Obs: Antes de mais nada, é importante deixar claro que, dada a natureza de Pessoas-Pássaro, qualquer crítica que se preze terá que abordar determinado aspecto do filme que pode ser considerado spoiler. Porém, tomei o cuidado de tratar a questão da maneira mais discreta possível. De qualquer forma, ao puristas, fica o aviso.

Não se pode dizer que o novo filme de Pascale Ferran não é original, diferente mesmo, quase que dois pedaços de duas obras diferentes que, magicamente, ao serem reunidos, formam um conjunto surpreendentemente coeso. O que atrapalha o resultado final é que Ferran não sabe quando parar e oferece muito do mesmo, ao ponto de se repetir. Mas eu chegarei ao ponto negativo em seu devido tempo.

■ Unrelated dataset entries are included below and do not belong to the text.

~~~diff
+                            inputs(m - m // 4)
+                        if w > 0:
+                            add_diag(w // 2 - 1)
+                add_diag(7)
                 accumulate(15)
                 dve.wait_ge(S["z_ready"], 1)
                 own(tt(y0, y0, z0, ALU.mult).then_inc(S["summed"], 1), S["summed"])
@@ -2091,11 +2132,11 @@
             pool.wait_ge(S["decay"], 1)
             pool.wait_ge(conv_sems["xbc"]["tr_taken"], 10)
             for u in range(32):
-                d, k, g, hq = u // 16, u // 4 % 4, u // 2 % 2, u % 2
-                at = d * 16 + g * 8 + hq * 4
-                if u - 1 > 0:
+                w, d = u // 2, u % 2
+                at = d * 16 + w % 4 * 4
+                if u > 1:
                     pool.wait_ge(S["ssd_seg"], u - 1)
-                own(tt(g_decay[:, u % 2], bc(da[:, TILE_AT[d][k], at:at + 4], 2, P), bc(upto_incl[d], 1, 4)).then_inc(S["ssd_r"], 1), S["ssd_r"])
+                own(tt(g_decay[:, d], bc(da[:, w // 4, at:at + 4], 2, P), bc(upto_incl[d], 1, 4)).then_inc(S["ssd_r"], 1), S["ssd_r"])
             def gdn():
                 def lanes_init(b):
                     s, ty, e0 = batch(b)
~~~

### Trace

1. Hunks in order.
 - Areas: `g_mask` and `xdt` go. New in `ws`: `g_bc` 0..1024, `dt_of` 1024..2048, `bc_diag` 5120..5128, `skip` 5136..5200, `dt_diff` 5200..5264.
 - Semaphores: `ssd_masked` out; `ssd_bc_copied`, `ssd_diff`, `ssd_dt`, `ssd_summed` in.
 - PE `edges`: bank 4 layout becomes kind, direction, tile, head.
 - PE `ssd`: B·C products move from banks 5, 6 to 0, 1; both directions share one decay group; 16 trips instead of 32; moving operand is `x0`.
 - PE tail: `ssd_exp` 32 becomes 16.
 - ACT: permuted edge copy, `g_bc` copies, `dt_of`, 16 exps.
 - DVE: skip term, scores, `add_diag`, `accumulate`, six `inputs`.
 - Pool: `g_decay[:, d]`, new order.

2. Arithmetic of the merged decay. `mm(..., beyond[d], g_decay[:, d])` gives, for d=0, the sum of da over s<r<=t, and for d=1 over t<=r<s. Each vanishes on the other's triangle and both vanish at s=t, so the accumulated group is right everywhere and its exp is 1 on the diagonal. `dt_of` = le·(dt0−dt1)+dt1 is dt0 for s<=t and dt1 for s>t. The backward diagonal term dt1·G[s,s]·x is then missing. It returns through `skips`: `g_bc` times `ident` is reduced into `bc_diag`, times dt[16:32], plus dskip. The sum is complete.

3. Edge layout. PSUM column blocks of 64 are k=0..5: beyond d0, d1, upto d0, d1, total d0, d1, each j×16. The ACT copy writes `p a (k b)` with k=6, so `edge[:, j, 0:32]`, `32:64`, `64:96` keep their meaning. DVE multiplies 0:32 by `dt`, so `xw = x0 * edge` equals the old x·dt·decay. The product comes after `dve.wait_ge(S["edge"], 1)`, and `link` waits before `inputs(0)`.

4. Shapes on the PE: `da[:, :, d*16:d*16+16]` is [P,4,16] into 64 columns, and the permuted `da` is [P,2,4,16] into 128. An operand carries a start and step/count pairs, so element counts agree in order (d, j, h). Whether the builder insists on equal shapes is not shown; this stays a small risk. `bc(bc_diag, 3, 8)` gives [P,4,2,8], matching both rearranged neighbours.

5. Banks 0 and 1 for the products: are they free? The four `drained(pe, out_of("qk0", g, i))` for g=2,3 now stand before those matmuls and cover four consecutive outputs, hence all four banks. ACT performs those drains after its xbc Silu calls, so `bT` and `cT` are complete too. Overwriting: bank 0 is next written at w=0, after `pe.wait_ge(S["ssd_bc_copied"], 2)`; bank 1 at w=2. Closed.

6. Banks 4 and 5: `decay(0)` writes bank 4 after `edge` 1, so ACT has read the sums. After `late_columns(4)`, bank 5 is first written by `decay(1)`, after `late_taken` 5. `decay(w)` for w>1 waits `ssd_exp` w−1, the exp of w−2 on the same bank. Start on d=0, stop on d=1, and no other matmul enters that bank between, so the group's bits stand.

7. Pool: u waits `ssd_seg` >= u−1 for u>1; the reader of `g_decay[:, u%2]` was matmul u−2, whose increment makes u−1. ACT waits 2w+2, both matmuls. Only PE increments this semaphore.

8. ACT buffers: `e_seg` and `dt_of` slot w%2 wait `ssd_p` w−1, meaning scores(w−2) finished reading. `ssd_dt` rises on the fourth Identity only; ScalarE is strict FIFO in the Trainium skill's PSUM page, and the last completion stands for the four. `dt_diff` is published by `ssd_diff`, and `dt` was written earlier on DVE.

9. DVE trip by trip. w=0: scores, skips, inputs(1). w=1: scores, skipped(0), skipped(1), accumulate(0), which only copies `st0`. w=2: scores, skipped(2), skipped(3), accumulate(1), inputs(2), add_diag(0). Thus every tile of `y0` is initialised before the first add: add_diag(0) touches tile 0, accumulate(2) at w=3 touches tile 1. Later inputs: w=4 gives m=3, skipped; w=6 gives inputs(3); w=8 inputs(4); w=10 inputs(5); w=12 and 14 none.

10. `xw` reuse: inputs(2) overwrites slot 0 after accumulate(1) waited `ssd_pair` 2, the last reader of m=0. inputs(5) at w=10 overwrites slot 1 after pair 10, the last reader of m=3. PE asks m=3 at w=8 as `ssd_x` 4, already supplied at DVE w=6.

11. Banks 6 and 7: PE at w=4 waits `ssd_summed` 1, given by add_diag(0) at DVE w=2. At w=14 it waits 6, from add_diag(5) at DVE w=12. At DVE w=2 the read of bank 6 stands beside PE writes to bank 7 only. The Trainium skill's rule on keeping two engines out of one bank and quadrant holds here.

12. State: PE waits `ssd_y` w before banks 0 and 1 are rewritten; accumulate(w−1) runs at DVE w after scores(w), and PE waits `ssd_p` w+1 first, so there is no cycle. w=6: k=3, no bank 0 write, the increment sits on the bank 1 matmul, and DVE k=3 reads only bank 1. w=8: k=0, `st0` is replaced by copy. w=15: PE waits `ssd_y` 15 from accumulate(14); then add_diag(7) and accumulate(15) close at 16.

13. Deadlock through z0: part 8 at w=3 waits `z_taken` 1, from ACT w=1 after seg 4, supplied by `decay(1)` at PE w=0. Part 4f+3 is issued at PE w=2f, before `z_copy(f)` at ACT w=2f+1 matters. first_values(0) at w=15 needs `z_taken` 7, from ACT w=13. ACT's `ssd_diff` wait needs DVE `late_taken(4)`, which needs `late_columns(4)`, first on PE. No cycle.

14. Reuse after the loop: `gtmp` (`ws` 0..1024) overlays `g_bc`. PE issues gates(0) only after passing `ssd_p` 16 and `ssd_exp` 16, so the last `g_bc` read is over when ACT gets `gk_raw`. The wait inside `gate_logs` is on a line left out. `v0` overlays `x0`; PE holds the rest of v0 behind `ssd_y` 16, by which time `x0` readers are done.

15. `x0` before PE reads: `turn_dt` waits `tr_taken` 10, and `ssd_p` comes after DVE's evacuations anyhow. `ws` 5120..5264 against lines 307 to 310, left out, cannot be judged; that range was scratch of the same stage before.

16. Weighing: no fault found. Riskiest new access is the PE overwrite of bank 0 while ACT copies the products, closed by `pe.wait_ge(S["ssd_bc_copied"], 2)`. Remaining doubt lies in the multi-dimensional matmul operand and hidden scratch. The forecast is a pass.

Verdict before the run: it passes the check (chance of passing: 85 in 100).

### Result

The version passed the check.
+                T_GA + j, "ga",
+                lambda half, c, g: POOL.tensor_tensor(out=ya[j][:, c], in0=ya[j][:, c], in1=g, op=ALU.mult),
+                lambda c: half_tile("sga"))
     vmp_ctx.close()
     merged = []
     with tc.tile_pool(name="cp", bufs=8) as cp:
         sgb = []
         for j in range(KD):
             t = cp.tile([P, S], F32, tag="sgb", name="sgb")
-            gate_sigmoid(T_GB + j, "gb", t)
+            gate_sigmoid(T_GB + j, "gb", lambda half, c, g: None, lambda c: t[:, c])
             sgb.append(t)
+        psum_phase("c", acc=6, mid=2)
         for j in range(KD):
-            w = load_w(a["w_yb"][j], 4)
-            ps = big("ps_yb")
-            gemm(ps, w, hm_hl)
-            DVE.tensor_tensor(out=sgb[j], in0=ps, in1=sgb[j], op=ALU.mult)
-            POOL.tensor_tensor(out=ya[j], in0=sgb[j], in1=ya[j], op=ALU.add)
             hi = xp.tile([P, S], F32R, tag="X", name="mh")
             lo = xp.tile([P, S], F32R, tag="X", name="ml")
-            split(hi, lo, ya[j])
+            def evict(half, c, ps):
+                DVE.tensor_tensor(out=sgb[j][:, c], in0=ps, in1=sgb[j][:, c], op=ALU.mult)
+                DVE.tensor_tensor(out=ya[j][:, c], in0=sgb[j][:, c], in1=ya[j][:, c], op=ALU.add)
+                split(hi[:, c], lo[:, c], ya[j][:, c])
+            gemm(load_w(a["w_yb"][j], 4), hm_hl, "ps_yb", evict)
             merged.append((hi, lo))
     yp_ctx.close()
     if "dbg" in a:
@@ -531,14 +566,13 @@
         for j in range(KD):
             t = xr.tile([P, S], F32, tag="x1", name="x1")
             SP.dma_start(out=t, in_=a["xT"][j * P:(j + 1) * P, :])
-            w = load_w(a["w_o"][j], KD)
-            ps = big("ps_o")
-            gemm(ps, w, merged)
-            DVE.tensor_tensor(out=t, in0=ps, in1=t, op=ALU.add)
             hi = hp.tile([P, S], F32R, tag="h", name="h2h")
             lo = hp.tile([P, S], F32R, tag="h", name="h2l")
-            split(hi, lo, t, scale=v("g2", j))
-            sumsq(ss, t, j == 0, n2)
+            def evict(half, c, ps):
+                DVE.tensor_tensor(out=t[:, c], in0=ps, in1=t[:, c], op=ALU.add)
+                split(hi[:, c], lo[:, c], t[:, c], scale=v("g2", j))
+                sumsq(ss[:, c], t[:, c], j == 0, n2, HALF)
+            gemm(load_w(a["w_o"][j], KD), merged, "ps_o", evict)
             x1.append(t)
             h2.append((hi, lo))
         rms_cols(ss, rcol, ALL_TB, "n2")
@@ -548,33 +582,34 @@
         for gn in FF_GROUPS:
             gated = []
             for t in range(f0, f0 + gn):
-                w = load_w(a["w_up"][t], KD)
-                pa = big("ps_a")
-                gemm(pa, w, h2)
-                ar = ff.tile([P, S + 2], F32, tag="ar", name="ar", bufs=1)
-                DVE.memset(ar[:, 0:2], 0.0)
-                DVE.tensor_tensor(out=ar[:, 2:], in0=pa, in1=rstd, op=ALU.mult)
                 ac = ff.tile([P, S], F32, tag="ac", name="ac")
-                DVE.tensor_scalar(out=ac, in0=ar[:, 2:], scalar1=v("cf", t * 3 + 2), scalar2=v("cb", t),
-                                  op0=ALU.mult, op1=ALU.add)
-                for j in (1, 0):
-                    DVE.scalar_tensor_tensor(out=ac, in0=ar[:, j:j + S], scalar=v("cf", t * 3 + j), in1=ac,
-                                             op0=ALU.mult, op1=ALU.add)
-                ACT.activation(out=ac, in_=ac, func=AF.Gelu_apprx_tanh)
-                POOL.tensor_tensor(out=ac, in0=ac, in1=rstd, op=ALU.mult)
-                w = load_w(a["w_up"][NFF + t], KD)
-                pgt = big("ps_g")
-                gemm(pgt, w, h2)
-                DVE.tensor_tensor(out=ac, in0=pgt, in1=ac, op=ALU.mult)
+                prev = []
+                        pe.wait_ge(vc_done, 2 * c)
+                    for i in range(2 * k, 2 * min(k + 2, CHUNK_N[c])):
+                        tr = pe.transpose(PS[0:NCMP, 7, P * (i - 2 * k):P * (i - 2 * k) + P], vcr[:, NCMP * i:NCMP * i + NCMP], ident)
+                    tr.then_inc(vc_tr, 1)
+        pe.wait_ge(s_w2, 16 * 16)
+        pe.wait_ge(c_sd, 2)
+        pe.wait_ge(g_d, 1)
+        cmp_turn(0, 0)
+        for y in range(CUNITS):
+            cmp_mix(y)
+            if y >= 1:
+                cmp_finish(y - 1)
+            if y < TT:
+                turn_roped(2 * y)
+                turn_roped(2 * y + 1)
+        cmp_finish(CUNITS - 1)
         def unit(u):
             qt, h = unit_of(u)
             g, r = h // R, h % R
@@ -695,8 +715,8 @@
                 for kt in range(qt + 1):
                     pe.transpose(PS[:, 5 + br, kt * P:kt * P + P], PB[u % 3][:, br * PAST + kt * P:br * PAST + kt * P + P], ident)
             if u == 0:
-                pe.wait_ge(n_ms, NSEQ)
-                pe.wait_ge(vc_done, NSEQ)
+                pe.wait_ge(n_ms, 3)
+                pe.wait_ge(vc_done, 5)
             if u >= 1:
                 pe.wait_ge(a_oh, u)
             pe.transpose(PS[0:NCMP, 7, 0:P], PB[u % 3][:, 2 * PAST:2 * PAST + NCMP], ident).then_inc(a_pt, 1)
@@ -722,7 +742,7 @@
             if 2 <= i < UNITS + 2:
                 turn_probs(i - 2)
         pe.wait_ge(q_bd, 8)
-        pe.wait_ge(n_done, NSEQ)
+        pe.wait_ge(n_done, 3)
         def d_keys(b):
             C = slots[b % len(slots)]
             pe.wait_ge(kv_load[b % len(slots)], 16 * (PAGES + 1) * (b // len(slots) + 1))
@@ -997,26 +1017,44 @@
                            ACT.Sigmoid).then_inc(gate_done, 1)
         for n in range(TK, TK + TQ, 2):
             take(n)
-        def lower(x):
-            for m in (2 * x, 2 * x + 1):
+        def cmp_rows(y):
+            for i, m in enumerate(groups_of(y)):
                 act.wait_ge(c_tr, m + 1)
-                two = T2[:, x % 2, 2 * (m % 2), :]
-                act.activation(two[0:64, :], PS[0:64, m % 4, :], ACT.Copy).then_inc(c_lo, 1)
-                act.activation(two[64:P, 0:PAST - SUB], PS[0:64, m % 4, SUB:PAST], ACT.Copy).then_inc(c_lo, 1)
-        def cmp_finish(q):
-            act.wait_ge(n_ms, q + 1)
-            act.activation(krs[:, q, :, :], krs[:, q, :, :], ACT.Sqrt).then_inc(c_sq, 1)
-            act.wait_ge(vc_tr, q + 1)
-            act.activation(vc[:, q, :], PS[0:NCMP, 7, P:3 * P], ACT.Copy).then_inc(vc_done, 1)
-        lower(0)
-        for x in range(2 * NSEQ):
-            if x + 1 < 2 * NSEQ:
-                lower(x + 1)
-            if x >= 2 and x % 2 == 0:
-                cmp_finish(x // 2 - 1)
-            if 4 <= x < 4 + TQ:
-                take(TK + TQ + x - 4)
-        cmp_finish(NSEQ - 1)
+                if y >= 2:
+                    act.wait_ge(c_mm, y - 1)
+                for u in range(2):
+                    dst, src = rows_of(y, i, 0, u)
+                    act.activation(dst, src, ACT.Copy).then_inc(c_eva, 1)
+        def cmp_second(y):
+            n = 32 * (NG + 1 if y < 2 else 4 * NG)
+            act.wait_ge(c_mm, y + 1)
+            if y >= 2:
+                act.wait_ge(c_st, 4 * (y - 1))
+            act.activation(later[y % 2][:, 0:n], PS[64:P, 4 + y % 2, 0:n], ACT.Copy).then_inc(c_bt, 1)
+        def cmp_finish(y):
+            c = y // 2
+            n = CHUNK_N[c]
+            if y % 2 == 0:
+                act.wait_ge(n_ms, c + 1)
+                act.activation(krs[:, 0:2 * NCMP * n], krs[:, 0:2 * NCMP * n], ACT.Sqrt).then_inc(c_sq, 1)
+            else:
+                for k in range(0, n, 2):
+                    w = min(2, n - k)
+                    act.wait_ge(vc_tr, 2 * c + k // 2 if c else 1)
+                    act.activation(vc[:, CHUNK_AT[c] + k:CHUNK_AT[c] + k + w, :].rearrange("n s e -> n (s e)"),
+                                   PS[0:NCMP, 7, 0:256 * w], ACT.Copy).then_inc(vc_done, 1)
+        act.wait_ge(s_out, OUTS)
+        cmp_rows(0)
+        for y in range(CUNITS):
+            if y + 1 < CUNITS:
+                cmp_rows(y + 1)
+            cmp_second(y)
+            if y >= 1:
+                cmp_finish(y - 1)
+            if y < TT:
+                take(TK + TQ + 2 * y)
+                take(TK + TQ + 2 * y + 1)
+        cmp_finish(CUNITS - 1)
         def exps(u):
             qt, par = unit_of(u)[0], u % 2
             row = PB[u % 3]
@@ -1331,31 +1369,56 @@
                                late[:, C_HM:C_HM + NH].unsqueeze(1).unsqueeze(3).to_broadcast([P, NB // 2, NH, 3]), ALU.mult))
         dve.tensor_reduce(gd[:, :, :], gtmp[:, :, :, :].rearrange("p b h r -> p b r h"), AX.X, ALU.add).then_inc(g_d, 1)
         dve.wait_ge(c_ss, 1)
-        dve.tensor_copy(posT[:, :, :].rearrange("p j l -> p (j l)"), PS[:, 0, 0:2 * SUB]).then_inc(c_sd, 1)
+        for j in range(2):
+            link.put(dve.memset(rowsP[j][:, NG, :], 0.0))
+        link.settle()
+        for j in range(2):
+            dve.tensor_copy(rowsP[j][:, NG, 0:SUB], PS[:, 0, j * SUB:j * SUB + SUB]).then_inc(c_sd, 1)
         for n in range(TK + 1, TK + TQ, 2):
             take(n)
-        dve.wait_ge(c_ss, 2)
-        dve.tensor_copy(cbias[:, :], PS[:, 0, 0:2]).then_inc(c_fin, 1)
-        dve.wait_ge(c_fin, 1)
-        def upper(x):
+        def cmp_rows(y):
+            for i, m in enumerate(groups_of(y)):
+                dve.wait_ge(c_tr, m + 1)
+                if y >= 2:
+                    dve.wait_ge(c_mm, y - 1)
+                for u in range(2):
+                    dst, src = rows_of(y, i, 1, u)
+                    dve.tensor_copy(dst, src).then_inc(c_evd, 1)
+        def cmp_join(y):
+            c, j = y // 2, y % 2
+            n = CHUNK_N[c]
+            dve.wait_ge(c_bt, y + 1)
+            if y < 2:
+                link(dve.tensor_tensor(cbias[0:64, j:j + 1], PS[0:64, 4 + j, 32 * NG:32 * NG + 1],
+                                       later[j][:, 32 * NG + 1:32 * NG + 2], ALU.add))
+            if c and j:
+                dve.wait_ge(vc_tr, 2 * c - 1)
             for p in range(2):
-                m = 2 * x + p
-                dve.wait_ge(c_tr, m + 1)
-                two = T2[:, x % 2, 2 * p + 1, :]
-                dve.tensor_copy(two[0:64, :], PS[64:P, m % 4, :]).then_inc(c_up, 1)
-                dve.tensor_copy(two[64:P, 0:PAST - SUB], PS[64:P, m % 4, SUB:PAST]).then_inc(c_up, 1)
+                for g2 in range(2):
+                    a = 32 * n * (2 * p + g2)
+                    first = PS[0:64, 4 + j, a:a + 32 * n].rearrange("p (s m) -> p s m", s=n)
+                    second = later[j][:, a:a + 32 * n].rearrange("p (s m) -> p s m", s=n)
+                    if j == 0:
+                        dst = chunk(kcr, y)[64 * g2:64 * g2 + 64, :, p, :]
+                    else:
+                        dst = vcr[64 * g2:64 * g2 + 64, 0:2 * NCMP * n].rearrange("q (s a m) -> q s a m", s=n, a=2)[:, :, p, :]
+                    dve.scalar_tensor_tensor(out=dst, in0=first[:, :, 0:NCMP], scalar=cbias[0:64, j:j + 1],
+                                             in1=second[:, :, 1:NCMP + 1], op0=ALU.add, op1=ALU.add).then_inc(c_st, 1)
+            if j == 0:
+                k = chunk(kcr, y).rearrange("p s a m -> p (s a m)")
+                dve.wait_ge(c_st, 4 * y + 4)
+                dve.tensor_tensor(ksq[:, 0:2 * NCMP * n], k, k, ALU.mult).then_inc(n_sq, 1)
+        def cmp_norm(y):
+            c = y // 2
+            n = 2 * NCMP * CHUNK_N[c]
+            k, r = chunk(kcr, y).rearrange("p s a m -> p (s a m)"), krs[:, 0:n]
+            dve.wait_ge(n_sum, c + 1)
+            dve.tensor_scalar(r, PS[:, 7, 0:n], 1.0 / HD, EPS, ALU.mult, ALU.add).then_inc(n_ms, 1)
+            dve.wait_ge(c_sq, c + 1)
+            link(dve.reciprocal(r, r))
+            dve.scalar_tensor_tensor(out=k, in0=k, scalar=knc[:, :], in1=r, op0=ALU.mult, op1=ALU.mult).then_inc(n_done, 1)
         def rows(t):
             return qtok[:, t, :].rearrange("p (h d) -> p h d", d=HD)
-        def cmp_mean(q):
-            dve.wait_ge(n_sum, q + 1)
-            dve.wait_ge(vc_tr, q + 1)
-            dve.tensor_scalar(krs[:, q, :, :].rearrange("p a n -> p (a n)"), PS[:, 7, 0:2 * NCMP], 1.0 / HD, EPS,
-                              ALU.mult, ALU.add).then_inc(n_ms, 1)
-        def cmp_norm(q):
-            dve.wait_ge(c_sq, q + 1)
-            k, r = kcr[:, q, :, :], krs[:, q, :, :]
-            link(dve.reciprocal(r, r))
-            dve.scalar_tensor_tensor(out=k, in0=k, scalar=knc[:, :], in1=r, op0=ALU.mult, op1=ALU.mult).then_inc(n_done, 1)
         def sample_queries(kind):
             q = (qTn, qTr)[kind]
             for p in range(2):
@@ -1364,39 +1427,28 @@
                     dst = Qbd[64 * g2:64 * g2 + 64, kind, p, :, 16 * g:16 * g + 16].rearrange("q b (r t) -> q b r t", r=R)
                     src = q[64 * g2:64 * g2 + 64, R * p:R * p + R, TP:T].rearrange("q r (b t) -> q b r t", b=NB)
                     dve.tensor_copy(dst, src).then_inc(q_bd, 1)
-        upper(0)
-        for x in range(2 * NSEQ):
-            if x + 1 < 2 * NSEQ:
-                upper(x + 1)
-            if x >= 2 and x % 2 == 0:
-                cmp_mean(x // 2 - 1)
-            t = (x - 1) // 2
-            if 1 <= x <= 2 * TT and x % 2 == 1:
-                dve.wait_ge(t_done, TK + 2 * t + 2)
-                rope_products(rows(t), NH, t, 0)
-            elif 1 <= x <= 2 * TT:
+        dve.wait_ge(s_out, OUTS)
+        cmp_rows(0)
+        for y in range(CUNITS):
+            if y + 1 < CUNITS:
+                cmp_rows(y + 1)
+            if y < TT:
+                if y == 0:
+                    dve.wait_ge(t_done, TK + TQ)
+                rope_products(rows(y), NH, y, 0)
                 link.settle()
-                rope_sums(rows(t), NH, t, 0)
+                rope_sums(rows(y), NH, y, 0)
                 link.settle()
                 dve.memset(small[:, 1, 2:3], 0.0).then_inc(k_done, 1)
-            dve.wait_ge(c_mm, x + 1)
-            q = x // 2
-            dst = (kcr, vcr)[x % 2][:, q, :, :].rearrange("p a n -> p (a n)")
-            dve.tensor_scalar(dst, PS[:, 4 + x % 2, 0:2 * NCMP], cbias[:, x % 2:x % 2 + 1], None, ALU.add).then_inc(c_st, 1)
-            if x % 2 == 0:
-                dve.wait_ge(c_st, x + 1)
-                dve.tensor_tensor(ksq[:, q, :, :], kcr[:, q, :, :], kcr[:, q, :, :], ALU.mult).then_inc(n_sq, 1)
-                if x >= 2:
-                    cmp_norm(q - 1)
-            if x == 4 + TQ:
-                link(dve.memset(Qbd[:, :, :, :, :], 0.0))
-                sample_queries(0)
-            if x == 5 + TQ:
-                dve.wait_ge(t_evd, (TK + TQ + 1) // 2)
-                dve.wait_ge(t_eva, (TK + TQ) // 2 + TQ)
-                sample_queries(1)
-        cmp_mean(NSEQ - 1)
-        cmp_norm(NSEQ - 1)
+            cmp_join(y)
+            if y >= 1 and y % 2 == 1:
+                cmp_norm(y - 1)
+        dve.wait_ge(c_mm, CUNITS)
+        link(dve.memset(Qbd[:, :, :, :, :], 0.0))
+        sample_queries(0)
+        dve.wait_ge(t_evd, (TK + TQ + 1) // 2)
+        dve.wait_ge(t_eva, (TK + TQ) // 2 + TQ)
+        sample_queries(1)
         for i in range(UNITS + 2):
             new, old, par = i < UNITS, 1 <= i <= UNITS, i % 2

Começando a projeção com uma câmera intrusiva em um trem em direção ao aeroporto Charles de Gaulle, em Paris, o filme nos coloca na mente das mais diferentes pessoas, permitindo-nos ouvir seus pensamentos, reclamações e comentários. Por um momento, parece que estamos testemunhando o começo de um filme que trabalhará uma pluralidade de pessoas em histórias simultâneas, até que, finalmente, paramos em Audrey (Anaïs Demoustier) a caminho de seu trabalho em um hotel perto do aeroporto. Nós, então, a acompanhamos no começo de seu expediente e aprendemos um pouco de seu dia-a-dia. Abruptamente, somos então levados ao americano Gary Newman (Josh Charles), engenheiro do Vale do Silício que acabou de chegar em Paris para uma reunião e para pegar um voo no dia seguinte para Dubai. Passamos a acompanhá-lo em todo esse processo até voltar ao hotel quando, aí sim, o filme verdadeiramente começa, anunciando seu nome em um inter-título.

É que Gary passou a noite em claro e tomou uma decisão: ele quer mudar sua vida completamente. Para isso, ele desiste do voo de Dubai, estende sua permanência no hotel e passa a ligar para sua empresa, sua esposa e seu advogado e nós, novamente, acompanhamos, em detalhe, esse processo.

Corta novamente e um novo inter-título aparece, dessa vez com o nome de Audrey, que reaparece mais uma vez sendo estabelecida como camareira no hotel, até que, de repente, há um blecaute e ela tem uma experiência sobrenatural. É aqui que vou deixar propositalmente tudo um tanto enevoado, para evitar spoilers pesados, mas basta dizer que a fita muda radicalmente seu tom com esse enfoque em uma “nova Audrey”, quase se transformando em um documentário da National Geographic.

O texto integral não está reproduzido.